Going back to Step 2, prime factorize $m = p_{1}^{e_{1}} \cdots p_{k}^{e_{k}}$ with $e_{j} \geq 1.$ Then there is a bijection between $M_{(e_{1}, \dots, e_{k})} = M$ and $\mathcal{A}_{m}$ by mapping each

$$\lambda = (\lambda^{(1)}, \dots, \lambda^{(k)}) \in M$$ to a finite abelian group, whose $p_{j}$-part corresponds to the conjugate of the partition $\lambda^{(j)}$ for $1 \leq j \leq k.$ (This is where we need abelian groups in $\mathcal{A}_{m}$ to be finite.) What's important here is that if $G, H \in \mathcal{A}_{m}$ correspond to $\lambda, \mu \in M$ respectively under this bijection, then $$\prod_{j=1}^{k}p_{j}^{\sum_{i=1}^{\infty}\lambda_{i}^{(j)}\mu_{i}^{(j)}} = \#\mathrm{Hom}(H, G).$$ Now, if we let $$x_{\lambda} := \lim_{n \rightarrow \infty}\mathrm{Prob}(X_{n} \otimes_{\mathbb{Z}} \mathbb{Z}/m\mathbb{Z} \simeq H)$$ and $$y_{\lambda} := \lim_{n \rightarrow \infty}\mathrm{Prob}(Y_{n} \otimes_{\mathbb{Z}} \mathbb{Z}/m\mathbb{Z} \simeq H),$$ then to finish Step 2 with the help of Lemma 2, we only need to show that $$\sum_{H \in \mathcal{A}_{m}}\lim_{n \rightarrow \infty}\mathrm{Prob}(X_{n} \otimes_{\mathbb{Z}} \mathbb{Z}/m\mathbb{Z} \simeq H) \#\mathrm{Hom}(H, G) \leq \prod_{j=1}^{s}F^{e_{j}}p_{j}^{\sum_{i=1}^{\infty}\lambda_{i}^{(j)}(\lambda_{i}^{(j)}-1)/2},$$ for some constant $F > 0$ that does not depend on $G \in \mathcal{A}_{m}.$ The left-hand side is $$\lim_{n \rightarrow \infty}\mathbb{E}(\#\mathrm{Hom}(X_{n}, G)) = \sum_{B \subset G}\lim_{n \rightarrow \infty}\mathbb{E}(\#\mathrm{Sur}(X_{n}, B)),$$ where $B$ varies over subgroups of $G,$ and we now use the assumption that $$\lim_{n \rightarrow \infty}\mathbb{E}(\#\mathrm{Sur}(X_{n}, B)) \leq |\wedge^{2} B|,$$ which gives us $$\begin{align*}\sum_{H \in \mathcal{A}_{m}}\lim_{n \rightarrow \infty}\mathrm{Prob}(X_{n} \otimes_{\mathbb{Z}} \mathbb{Z}/m\mathbb{Z} \simeq H) \#\mathrm{Hom}(H, G) &= \sum_{B \subset G}\lim_{n \rightarrow \infty}\mathbb{E}(\#\mathrm{Sur}(X_{n}, B)) \\ &\leq \sum_{B \subset G} |\wedge^{2}B| \\ &\leq \prod_{j=1}^{k} F^{e_{j}}p^{\sum_{i=1}^{\infty}\lambda'_{i}(\lambda'_{i}-1)/2},\end{align*}$$ where $$F = \frac{2}{1 - 2^{-1/8}} \prod_{i=1}^{\infty}\frac{1}{1 - 2^{-i}}.$$ We used Lemma 1 along with how direct sums work with wedge products.
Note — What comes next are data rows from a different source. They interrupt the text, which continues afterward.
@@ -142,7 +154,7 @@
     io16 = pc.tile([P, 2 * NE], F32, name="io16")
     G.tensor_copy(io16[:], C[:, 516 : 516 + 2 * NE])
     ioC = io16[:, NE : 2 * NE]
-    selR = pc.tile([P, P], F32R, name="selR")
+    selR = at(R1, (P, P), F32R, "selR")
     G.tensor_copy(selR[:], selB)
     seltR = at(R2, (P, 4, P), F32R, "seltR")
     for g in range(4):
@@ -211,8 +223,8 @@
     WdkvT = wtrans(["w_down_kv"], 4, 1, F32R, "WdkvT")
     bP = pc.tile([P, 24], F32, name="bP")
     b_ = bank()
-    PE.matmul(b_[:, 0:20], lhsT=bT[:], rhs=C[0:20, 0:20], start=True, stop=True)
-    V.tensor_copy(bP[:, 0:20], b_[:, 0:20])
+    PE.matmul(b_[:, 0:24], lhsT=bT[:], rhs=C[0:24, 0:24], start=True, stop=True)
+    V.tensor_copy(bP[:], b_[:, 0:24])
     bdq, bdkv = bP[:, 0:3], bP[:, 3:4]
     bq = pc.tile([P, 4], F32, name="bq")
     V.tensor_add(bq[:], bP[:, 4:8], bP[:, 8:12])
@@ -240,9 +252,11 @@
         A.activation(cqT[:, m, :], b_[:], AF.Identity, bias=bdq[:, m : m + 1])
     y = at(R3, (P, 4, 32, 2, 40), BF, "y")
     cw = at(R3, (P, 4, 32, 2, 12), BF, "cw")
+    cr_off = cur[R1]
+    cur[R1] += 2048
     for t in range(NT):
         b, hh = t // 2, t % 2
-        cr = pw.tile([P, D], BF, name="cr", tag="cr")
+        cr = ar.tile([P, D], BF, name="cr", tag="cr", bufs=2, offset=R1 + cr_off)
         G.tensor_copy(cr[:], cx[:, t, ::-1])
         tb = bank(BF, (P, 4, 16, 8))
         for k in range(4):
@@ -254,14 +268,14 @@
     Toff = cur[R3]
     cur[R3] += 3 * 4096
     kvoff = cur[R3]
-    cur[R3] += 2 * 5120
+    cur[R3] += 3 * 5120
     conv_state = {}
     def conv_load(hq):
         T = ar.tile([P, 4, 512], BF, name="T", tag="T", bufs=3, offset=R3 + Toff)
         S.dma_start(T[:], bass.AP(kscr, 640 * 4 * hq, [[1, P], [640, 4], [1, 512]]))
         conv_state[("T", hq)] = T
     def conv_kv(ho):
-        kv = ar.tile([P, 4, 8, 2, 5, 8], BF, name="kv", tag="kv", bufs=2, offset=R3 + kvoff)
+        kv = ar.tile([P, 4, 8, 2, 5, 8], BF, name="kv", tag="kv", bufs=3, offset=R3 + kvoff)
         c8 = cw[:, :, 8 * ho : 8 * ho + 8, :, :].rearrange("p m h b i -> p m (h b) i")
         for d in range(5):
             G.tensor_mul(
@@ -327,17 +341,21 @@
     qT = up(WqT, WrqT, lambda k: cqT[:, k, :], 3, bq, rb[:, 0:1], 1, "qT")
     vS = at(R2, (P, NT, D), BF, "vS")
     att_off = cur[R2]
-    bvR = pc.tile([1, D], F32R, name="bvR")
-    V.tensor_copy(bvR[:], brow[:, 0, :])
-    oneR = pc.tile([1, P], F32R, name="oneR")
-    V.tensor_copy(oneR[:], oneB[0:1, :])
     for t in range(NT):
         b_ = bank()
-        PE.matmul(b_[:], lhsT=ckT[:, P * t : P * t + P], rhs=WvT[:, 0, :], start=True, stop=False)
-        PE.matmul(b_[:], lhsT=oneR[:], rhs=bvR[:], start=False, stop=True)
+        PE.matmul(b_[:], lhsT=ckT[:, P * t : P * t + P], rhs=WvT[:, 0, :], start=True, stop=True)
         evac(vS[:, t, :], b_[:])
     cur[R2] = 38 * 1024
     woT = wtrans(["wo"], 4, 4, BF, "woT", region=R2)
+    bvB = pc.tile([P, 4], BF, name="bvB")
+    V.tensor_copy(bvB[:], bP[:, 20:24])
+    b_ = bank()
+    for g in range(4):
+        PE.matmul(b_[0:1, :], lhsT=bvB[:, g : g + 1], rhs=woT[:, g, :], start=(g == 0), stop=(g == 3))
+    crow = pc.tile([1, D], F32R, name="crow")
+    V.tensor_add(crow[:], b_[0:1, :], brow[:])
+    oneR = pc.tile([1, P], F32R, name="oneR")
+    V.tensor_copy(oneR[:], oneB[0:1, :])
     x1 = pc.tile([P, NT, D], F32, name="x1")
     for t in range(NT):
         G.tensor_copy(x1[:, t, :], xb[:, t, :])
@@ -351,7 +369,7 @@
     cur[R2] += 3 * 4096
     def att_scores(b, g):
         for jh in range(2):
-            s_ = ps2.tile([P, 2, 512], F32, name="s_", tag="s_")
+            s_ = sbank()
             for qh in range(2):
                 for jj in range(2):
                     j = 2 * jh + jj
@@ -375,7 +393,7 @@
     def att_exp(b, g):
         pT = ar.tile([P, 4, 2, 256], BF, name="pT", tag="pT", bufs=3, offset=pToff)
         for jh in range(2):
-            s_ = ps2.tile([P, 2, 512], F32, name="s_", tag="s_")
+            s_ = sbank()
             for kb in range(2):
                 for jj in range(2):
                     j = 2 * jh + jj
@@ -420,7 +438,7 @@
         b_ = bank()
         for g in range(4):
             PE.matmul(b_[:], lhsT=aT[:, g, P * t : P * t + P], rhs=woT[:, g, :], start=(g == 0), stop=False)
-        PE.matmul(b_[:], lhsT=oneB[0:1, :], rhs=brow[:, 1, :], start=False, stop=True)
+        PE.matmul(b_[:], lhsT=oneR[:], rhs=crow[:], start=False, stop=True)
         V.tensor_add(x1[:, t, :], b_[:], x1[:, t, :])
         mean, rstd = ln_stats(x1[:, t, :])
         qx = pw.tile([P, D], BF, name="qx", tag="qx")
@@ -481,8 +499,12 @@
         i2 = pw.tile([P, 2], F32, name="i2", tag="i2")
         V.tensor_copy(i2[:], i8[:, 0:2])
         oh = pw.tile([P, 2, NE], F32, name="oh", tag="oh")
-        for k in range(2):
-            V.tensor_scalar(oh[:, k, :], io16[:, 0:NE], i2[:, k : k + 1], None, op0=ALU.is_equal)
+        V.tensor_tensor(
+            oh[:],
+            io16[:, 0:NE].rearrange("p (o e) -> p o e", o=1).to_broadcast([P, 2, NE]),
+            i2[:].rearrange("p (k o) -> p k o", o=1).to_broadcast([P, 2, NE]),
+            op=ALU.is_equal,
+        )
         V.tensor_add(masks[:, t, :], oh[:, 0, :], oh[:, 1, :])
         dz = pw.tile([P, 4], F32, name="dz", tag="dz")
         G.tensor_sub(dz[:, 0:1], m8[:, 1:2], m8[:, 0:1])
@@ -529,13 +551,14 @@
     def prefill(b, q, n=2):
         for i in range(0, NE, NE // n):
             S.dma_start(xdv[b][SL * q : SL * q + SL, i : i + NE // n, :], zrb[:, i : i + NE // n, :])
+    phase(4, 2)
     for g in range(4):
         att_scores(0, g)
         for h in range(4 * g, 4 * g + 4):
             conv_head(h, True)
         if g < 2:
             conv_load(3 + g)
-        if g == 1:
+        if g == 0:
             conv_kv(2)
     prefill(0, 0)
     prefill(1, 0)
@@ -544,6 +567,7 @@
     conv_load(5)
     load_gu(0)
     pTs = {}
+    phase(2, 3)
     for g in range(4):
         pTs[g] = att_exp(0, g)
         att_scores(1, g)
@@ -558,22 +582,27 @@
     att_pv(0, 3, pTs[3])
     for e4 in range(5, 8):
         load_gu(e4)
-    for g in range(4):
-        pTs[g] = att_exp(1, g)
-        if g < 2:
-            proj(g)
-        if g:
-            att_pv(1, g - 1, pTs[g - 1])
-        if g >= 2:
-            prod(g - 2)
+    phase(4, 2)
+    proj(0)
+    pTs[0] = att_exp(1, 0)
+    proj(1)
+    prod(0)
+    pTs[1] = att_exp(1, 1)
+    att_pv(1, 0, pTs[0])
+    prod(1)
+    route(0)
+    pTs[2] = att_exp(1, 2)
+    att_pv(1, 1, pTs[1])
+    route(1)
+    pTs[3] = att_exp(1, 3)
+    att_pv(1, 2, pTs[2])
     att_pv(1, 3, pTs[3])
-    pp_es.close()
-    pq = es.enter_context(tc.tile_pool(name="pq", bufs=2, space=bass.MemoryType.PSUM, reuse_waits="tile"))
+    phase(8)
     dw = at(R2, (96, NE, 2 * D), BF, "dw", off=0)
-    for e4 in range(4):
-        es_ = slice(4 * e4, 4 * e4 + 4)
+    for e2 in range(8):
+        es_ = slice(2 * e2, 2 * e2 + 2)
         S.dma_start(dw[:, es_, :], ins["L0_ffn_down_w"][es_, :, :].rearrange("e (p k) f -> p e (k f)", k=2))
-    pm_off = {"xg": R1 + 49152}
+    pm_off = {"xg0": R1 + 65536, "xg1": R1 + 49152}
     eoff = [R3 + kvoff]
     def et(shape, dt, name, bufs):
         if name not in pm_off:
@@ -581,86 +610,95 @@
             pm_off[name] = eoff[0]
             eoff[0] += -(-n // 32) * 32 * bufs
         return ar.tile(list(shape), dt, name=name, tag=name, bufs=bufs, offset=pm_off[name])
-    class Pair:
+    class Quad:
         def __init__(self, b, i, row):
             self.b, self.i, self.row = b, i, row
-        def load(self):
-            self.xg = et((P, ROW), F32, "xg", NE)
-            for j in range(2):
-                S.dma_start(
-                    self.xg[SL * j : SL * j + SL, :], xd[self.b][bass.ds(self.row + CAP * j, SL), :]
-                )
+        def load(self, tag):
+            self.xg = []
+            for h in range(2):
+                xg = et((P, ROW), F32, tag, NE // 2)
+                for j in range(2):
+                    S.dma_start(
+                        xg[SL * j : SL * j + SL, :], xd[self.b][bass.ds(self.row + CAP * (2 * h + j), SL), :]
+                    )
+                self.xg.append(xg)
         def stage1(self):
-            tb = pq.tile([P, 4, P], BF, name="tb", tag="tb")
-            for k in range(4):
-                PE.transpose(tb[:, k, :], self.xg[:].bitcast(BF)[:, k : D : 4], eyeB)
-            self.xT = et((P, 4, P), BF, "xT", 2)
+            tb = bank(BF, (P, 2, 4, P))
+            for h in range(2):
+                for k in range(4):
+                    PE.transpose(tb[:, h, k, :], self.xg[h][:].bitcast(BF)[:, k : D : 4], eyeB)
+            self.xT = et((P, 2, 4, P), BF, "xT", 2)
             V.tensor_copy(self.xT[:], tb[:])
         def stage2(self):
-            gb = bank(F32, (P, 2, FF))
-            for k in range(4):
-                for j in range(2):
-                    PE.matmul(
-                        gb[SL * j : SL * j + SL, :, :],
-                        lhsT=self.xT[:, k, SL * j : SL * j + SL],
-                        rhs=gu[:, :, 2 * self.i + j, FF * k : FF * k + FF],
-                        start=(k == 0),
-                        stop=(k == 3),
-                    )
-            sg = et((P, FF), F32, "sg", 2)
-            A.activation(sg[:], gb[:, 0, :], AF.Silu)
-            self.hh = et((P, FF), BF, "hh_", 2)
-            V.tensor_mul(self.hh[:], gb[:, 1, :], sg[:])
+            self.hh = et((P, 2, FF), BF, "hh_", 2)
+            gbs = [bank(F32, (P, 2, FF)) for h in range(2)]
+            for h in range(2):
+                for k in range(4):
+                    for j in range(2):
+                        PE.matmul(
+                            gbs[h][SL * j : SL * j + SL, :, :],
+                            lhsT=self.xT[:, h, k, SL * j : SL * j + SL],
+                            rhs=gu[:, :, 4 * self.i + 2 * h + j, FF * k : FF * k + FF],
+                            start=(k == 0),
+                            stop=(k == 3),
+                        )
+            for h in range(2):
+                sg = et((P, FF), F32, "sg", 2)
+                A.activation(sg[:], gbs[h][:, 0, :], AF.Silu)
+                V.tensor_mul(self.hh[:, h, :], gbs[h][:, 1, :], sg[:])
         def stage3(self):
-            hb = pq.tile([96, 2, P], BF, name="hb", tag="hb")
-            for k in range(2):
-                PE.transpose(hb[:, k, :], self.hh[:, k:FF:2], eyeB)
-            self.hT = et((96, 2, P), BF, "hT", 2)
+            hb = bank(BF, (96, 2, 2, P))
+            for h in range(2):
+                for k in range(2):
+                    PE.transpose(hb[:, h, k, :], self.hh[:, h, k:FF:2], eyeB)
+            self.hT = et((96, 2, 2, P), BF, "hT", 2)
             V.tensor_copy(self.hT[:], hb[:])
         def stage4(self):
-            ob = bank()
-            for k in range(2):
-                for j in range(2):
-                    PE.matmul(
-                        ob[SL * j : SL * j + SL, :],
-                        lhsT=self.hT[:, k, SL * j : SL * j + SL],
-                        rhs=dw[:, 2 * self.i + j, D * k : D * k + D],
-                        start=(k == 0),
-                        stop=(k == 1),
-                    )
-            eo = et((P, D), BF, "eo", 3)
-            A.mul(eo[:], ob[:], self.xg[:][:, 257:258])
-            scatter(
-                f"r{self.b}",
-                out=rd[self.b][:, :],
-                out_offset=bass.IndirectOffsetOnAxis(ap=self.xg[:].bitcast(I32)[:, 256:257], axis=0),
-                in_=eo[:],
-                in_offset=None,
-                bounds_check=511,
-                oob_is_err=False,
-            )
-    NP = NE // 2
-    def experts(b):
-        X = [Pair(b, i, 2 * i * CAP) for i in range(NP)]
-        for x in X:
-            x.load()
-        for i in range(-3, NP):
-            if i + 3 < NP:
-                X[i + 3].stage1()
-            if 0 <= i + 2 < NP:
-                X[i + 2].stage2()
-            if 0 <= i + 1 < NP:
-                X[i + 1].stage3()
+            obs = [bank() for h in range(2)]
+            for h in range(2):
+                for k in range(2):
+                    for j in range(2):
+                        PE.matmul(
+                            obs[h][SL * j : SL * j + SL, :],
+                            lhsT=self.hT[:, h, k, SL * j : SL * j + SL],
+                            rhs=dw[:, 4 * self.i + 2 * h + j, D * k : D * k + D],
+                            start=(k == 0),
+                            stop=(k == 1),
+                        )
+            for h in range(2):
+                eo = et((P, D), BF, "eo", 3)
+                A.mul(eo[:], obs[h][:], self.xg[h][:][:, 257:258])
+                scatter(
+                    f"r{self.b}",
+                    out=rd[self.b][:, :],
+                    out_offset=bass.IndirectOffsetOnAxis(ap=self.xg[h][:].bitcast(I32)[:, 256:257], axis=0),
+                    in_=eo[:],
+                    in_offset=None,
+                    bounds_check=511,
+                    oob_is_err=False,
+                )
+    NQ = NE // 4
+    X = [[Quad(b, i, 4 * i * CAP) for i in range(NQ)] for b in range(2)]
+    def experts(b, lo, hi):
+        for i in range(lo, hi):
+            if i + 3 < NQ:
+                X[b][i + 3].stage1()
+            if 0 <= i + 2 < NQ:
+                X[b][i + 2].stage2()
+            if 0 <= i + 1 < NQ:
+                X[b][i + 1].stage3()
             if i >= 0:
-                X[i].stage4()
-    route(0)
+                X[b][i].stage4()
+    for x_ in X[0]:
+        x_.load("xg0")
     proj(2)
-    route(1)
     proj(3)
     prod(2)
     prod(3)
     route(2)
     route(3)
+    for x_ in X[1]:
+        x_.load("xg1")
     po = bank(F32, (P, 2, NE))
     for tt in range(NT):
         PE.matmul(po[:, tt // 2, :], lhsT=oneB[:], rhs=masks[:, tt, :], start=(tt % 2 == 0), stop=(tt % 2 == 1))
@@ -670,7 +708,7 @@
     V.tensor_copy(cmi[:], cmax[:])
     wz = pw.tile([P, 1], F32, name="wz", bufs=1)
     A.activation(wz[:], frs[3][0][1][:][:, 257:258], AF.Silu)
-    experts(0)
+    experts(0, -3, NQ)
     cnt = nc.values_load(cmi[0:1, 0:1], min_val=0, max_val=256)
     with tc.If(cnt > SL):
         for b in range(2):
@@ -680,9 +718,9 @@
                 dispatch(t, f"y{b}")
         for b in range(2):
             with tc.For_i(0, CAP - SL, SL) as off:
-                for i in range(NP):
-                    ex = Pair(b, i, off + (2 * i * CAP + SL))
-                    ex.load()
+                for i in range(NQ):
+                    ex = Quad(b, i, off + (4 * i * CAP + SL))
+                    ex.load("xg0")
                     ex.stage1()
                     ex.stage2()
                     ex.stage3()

This finishes Step 2.

Remark. Step 2 is the most nontrivial step, and Lemma 1 and Lemma 2 are where interesting bounds are analyzed. Lemma 2 seems to be where the nontriviality lies. We will cover these two lemmas in a different post, and think about whether the bound given here can be improved.

 Step 3. We show that $\mathrm{Prob}(X_{n} \otimes_{\mathbb{Z}} \mathbb{Z}/m\mathbb{Z} \simeq H)$ converges as $n \rightarrow \infty.$

Since the sequence in question is bounded in $[0, 1],$ by the Bolzano--Weierstrass theorem, there must be a subsequence $X_{n_{1}}, X_{n_{2}}, X_{n_{3}}, \dots$ such that the limit

$$L = \lim_{i \rightarrow \infty}\mathrm{Prob}(X_{n_{i}} \otimes_{\mathbb{Z}} \mathbb{Z}/m\mathbb{Z} \simeq H)$$ exists for any $H \in \mathcal{A}_{m}.$

For contradiction, suppose that the sequence in question does not converge for some $H \in \mathcal{A}_{m}.$ This means that there exists $\epsilon > 0$ and a subsequence $X_{m_{1}}, X_{m_{2}}, X_{m_{3}}, \dots$ such that

$$|\mathrm{Prob}(X_{m_{i}} \otimes_{\mathbb{Z}} \mathbb{Z}/m\mathbb{Z} \simeq H) - L| \geq \epsilon.$$ We may refine this subsequence by the Bolzano--Weirstrass theorem to assume that the limit $$\lim_{i \rightarrow \infty}\mathrm{Prob}(X_{m_{i}} \otimes_{\mathbb{Z}} \mathbb{Z}/m\mathbb{Z} \simeq H)$$ exists. The contradiction comes from the fact that $$\lim_{i \rightarrow \infty}\mathrm{Prob}(X_{m_{i}} \otimes_{\mathbb{Z}} \mathbb{Z}/m\mathbb{Z} \simeq H) \neq L,$$ because if we go through Step 1 and Step 2 with these two subsequences, Step 2 tells us that the two limits must be equal. This finishes the proof of Step 3.